··· Extracted data ···

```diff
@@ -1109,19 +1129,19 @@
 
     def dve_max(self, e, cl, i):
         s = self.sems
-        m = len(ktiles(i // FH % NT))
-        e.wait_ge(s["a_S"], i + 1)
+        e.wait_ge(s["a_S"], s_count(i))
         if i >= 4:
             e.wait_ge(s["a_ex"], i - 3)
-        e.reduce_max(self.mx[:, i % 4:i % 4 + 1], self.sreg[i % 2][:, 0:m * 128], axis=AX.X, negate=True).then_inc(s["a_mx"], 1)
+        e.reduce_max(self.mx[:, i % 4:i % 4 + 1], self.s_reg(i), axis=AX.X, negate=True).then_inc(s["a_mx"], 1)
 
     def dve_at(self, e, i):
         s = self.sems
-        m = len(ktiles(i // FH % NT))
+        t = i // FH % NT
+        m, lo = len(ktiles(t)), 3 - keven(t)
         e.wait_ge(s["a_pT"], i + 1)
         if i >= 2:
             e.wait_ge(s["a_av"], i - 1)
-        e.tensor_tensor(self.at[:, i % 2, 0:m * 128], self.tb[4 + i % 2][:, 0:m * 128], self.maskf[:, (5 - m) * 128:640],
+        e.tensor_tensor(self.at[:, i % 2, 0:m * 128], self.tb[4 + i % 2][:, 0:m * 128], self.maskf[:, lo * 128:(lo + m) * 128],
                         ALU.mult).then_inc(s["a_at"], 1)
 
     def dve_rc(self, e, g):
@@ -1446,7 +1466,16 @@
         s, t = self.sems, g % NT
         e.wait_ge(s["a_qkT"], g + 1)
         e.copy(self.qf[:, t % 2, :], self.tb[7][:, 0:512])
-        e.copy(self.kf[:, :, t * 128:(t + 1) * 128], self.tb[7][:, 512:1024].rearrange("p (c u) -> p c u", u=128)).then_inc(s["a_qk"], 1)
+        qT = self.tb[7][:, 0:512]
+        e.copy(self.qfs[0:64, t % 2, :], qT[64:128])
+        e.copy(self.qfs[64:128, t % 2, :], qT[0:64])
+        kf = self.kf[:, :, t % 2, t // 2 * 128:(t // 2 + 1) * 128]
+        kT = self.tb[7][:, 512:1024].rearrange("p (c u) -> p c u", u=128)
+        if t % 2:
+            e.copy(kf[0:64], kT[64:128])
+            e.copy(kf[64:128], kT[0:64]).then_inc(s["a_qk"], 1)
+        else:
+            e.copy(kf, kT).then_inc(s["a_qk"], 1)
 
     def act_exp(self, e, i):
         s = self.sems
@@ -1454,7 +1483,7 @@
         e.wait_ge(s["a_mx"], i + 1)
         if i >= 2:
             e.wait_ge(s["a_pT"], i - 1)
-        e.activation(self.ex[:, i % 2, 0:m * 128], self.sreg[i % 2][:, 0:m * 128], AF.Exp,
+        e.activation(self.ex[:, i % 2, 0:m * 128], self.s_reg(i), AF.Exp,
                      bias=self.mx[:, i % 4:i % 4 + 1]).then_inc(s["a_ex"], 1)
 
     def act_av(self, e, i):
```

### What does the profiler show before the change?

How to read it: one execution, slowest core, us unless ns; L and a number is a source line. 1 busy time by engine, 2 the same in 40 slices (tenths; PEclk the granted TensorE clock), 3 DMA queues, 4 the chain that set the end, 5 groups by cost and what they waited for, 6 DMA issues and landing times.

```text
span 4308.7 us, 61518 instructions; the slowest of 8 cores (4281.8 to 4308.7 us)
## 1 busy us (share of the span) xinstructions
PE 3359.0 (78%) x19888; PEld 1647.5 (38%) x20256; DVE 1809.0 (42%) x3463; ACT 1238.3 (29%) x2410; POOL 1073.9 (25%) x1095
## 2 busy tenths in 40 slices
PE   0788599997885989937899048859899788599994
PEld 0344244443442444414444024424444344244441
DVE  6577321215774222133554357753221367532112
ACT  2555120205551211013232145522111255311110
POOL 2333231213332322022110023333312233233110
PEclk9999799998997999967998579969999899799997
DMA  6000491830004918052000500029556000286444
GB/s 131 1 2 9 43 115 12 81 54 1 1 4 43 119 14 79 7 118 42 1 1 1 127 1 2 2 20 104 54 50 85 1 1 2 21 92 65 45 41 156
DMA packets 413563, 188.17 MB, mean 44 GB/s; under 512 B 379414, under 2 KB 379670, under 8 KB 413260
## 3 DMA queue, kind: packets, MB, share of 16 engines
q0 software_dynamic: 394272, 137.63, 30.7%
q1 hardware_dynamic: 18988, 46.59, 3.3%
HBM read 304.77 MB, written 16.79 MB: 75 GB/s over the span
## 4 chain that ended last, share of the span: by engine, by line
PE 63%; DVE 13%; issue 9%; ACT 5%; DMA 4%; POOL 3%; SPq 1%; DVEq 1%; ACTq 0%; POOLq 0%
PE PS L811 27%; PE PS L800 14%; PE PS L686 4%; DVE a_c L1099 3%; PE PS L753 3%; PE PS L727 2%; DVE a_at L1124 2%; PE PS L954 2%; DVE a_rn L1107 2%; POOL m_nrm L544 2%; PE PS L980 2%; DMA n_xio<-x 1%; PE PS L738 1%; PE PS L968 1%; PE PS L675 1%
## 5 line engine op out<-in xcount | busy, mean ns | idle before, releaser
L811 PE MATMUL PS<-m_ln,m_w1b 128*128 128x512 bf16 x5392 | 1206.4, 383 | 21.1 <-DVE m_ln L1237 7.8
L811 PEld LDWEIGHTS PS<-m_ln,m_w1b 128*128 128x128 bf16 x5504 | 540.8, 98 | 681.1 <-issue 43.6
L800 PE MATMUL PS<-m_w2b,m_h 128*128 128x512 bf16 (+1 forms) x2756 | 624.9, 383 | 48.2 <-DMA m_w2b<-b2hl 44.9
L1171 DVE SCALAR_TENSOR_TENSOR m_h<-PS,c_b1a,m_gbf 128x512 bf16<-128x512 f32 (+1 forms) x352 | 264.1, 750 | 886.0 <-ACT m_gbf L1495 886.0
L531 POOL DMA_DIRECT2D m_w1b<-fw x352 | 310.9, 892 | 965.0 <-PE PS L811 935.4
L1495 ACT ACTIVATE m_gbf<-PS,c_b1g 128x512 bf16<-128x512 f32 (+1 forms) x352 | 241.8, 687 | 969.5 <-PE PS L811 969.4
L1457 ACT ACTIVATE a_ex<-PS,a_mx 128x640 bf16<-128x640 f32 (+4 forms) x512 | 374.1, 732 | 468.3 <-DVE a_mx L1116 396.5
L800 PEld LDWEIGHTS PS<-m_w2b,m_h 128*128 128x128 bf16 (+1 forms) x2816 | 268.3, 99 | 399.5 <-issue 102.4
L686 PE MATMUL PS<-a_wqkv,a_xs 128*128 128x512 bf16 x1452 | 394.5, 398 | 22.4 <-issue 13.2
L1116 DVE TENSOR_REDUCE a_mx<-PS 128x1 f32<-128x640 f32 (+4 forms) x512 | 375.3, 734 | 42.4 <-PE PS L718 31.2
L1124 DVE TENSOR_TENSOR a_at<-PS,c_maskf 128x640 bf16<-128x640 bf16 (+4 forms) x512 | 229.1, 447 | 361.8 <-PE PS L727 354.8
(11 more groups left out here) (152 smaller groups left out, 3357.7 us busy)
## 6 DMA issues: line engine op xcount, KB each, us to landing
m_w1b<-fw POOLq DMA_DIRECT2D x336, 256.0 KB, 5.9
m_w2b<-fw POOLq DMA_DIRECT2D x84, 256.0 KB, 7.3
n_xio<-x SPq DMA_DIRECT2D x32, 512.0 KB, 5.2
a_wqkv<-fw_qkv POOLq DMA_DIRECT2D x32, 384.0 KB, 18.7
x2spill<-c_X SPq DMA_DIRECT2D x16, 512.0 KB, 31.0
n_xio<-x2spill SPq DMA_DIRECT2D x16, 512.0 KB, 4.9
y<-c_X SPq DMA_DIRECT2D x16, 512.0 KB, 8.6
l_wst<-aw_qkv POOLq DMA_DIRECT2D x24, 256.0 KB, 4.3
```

···

### [Work item]
What is the number of lines in the entries above that hold the string "True"? Please state that number alone.

### [Response to the task]
2